Figure 7.. SST subtypes target distinct subcellular compartments of L5-PT dendrites.

(A) Representative images of a putative synapse from SST-Myh8 interneurons onto a PT tuft dendrite. SST-Myh8 axons are labeled with Chrna2-Cre;Sst^FlpO;Ai80-CatCh-EYFP, L5-PT dendrites labeled with rAAV2-retro-hSyn-mScarlet, presynaptic puncta labeled with Gad65, and postsynaptic puncta labeled with Gephyrin. The top row shows the merged image with all four channels (left) and the 3D reconstruction in Imaris (right). Arrowheads indicate the location of the putative synapse identified by the colocalization of all four channels in Imaris. Scale bars, 1 μm. (B) Representative images of putative synapses from SST-Myh8 interneurons onto PT tuft dendrites in lower magnification. Arrowheads indicate the location of putative synapses. Merged image (left) shows all four channels as in (A), and Imaris reconstruction (right) shows the locations of the putative synapses on the dendrite. Scale bars, 1 μm. (C-E) Representative image of SST-Calb2 putative synapses on L5-PT tuft dendrites, dendritic apical branch, or dendritic trunk, as in (B). Scale bars, 1 μm. (F) Quantification of SST-Calb2 puncta on L5-PT dendrites. The number of puncta is normalized by the surface area of the reconstructed dendrite. Each data point represents one ROI examined. (G) Quantification of SST-Myh8 puncta on L5-PT dendrites. The number of puncta is normalized by the surface area of the reconstructed dendrite. (H) Comparison of SST-Calb2 and SST-Myh8 puncta on L5-PT dendrites. Statistics in Table S7.

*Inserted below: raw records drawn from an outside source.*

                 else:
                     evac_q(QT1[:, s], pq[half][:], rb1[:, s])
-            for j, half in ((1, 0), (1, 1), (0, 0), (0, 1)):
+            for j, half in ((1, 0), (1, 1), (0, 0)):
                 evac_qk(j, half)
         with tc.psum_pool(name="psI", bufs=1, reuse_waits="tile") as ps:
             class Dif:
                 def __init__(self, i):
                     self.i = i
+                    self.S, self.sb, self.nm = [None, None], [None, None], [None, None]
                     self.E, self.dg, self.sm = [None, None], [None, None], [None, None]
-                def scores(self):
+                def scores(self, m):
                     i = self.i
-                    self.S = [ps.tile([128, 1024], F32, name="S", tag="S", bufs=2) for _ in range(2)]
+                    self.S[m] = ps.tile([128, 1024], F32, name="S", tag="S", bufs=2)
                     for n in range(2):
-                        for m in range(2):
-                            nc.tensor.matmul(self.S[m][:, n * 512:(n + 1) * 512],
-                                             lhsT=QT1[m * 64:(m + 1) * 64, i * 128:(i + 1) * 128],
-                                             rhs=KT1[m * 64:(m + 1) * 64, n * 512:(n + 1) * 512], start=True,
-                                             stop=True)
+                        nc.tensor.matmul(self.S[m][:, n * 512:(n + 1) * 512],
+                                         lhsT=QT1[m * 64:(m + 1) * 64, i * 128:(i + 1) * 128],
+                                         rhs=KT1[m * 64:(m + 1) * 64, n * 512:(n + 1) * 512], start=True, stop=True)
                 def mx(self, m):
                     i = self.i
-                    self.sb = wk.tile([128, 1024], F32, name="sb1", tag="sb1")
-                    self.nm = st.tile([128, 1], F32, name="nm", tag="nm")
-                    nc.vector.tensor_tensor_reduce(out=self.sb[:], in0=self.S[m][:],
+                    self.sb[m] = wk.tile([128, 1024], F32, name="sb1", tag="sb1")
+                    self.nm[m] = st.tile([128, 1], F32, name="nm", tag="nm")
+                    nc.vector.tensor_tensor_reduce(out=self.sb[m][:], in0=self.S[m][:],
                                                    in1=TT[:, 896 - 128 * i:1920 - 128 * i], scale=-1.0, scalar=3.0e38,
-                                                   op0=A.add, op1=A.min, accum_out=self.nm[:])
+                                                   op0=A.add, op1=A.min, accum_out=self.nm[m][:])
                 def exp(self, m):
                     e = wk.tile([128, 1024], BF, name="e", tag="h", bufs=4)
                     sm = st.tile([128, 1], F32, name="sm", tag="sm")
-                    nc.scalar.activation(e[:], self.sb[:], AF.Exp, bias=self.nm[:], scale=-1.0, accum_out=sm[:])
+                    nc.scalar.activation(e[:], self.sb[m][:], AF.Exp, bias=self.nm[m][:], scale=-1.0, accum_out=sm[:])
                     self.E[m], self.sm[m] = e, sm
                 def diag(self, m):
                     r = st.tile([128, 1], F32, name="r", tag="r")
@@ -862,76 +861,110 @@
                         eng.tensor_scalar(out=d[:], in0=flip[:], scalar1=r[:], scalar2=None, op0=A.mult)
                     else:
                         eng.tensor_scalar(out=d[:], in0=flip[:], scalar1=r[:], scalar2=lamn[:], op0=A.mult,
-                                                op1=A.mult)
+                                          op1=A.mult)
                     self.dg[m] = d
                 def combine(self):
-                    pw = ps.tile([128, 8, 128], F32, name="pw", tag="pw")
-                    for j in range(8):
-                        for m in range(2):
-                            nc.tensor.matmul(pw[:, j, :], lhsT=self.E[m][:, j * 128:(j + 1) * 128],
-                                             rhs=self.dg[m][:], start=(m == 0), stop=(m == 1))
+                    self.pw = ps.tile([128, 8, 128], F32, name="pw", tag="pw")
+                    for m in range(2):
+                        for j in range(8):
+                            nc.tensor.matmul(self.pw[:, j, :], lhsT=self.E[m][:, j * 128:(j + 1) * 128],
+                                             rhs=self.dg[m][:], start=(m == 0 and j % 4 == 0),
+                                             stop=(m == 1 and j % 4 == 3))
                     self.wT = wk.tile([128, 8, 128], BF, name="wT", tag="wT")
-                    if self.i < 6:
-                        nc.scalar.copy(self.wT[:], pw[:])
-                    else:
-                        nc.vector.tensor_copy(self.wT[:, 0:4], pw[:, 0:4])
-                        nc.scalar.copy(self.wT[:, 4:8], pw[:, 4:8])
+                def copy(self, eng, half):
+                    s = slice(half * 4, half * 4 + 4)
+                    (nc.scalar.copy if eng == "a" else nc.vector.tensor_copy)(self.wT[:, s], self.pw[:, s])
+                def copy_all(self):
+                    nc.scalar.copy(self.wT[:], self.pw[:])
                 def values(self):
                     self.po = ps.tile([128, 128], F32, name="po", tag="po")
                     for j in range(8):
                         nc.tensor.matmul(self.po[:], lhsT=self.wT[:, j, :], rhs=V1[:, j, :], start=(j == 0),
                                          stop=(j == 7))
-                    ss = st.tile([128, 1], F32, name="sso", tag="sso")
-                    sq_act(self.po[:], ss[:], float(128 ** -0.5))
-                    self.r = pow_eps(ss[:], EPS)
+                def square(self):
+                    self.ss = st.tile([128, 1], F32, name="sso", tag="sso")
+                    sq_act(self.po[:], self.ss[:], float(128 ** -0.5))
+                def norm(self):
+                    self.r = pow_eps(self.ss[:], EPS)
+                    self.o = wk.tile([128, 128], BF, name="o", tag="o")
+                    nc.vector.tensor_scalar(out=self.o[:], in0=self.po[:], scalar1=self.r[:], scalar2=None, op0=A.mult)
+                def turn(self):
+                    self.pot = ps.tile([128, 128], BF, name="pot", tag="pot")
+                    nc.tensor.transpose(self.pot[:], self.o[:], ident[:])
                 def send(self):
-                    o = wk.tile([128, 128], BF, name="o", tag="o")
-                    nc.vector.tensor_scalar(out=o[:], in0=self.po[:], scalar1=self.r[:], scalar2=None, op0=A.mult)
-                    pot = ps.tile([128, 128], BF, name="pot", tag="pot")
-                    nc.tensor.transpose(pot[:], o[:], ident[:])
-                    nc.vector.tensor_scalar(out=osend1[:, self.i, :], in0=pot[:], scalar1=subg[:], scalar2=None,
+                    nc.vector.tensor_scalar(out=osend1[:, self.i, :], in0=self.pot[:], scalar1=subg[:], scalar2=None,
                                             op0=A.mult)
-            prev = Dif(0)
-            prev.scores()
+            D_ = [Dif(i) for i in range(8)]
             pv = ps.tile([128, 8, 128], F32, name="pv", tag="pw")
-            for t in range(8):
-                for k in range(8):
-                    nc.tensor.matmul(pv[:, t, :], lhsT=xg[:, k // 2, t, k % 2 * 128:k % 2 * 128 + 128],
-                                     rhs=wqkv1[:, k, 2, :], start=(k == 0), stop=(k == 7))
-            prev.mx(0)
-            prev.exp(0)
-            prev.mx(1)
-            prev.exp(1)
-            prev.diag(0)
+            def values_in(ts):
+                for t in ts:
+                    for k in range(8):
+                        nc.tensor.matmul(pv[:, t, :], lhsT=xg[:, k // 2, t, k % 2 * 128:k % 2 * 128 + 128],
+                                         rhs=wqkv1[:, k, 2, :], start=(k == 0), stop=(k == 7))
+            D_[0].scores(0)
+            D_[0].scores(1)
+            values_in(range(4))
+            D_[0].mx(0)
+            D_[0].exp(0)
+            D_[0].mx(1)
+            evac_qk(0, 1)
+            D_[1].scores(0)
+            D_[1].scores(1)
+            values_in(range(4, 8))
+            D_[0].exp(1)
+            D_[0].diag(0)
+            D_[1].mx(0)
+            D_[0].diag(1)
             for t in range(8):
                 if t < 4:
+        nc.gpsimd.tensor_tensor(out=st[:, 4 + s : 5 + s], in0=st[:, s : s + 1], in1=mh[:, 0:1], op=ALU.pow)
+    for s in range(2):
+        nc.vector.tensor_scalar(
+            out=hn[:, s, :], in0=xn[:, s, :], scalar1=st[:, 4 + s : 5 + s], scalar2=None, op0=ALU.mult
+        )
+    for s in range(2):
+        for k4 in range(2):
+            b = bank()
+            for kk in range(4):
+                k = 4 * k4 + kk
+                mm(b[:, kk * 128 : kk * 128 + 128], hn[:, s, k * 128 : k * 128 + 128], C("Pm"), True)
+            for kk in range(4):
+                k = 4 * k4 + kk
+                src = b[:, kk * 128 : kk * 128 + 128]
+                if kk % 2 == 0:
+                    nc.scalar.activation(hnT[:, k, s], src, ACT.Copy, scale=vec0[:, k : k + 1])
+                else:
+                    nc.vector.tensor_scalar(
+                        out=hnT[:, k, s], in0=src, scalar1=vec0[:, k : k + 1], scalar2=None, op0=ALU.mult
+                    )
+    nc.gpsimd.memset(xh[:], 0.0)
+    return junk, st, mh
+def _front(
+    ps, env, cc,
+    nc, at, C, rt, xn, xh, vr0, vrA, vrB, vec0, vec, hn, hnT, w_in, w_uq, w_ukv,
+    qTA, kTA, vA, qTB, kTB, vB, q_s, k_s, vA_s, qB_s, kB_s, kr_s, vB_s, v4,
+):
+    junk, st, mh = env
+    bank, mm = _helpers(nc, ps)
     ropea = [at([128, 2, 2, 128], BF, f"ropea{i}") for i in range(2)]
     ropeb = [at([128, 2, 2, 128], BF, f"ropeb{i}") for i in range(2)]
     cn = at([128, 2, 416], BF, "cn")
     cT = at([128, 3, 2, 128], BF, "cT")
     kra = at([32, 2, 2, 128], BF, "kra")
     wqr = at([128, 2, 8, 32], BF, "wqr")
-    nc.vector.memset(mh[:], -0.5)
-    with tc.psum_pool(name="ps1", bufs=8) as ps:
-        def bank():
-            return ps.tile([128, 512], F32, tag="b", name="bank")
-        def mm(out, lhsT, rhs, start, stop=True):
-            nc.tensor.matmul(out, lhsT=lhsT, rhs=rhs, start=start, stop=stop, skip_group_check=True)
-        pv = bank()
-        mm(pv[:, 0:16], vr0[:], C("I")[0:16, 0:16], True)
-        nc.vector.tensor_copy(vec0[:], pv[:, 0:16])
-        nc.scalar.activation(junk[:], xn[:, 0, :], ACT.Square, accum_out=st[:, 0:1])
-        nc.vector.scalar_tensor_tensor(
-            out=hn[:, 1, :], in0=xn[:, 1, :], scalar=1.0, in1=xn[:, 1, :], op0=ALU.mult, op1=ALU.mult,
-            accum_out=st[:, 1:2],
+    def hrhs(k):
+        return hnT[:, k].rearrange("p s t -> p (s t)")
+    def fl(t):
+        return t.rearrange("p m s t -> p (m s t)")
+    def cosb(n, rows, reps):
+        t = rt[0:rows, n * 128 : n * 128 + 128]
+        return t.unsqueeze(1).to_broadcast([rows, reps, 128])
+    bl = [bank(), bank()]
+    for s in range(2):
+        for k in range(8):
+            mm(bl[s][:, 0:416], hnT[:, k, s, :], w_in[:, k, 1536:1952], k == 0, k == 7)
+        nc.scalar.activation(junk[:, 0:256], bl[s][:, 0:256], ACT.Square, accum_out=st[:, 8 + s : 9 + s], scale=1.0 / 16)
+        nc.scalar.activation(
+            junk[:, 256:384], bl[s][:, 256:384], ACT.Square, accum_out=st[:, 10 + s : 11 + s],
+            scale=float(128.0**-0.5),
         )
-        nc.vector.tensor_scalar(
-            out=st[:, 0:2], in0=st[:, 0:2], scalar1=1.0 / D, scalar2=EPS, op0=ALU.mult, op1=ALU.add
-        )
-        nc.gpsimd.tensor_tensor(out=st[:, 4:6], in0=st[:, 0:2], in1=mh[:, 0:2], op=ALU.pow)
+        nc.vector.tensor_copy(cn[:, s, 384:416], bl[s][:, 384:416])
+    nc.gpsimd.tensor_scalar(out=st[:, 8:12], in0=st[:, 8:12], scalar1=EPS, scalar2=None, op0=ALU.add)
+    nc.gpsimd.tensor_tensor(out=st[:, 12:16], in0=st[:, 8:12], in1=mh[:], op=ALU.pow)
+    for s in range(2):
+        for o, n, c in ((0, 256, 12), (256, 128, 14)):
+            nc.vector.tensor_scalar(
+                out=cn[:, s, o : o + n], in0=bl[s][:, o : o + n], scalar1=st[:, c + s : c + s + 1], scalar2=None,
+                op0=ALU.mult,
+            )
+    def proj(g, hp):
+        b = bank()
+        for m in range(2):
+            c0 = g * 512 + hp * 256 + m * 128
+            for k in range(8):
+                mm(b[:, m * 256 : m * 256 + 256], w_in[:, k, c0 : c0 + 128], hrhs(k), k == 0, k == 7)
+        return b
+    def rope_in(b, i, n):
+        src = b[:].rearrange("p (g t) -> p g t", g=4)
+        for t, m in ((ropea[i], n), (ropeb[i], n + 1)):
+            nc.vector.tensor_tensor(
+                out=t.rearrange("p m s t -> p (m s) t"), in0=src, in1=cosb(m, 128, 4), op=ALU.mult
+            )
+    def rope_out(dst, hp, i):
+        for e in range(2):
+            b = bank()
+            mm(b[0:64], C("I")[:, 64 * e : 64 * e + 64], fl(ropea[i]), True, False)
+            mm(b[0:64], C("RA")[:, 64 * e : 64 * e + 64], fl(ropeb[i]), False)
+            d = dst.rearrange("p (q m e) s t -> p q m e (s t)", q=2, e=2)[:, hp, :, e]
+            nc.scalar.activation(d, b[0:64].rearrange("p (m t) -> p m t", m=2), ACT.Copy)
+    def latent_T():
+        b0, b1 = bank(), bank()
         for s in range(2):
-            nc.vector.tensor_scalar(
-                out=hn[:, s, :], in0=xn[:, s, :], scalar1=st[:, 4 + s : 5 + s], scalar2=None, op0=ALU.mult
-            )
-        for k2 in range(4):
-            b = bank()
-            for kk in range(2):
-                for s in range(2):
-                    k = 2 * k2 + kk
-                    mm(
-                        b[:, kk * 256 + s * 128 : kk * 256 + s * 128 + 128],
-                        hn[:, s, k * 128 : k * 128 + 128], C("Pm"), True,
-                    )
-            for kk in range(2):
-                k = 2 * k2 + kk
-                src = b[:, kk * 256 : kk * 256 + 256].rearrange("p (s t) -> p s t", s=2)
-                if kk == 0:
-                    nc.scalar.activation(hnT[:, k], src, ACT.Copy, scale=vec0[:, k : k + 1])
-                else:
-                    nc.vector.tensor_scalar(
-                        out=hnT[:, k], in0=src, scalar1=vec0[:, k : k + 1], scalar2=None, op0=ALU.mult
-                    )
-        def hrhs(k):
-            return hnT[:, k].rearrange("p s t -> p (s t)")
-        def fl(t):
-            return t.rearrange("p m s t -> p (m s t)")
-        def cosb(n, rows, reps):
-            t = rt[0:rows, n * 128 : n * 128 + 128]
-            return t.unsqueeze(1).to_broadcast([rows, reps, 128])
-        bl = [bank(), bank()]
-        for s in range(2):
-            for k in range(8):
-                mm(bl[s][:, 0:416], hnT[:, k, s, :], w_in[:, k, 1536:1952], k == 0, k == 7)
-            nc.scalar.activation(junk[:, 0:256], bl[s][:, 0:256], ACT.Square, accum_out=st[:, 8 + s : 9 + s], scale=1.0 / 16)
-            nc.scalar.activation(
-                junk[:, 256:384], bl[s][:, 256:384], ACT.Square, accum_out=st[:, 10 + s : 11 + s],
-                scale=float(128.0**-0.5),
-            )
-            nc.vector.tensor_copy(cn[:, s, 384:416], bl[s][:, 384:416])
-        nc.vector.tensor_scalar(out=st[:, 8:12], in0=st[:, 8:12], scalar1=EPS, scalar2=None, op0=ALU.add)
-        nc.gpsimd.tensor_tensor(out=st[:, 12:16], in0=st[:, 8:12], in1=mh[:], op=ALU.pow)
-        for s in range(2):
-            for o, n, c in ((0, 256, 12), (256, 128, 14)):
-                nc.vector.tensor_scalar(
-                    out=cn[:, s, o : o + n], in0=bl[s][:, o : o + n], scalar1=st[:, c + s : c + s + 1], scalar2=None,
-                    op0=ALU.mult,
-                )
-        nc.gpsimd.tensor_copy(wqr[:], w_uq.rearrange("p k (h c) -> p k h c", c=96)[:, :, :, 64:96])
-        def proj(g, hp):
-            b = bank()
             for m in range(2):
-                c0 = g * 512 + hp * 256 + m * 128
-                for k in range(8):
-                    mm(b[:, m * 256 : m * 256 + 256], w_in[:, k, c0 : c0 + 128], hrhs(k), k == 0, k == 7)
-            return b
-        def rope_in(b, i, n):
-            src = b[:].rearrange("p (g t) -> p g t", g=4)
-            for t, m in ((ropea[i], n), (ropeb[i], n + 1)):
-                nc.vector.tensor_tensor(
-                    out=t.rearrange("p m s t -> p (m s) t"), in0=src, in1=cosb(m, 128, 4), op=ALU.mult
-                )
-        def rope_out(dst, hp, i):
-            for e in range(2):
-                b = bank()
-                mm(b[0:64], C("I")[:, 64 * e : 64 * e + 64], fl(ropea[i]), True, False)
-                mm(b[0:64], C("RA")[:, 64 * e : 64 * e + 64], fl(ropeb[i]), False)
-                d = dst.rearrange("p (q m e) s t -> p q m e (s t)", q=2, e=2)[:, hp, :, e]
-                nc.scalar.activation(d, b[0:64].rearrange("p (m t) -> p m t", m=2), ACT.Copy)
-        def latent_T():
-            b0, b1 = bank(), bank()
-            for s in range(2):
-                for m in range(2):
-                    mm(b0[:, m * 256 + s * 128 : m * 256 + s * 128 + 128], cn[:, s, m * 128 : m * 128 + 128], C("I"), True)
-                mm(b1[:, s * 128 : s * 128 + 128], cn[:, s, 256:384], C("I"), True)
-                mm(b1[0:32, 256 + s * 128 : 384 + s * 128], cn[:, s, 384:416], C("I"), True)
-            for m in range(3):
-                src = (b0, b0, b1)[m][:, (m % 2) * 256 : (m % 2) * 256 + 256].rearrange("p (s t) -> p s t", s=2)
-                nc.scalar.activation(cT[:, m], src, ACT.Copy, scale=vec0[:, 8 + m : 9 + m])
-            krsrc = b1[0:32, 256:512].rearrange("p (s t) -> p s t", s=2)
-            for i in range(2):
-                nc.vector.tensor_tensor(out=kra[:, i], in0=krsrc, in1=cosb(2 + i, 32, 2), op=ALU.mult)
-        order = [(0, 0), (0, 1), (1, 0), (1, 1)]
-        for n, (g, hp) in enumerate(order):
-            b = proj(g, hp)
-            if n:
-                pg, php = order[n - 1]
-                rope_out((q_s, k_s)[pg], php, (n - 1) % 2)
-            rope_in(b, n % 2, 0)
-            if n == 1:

Figure 8.. Schematic drawing of the output circuitry of different SST subtypes in S1 and V1

Summary of our current understanding of the innervation pattern of different SST subtypes in S1 and V1, showing the preferred postsynaptic excitatory neuron cell type of each SST subtype. Dashed lines showing hypothesized output circuitry for SST subtypes that have not been fully characterized. IT, intratelencephalic neuron; PT, pyramidal-tract neuron; SC, L4 spiny stellate cell; CT, corticothalamic neuron.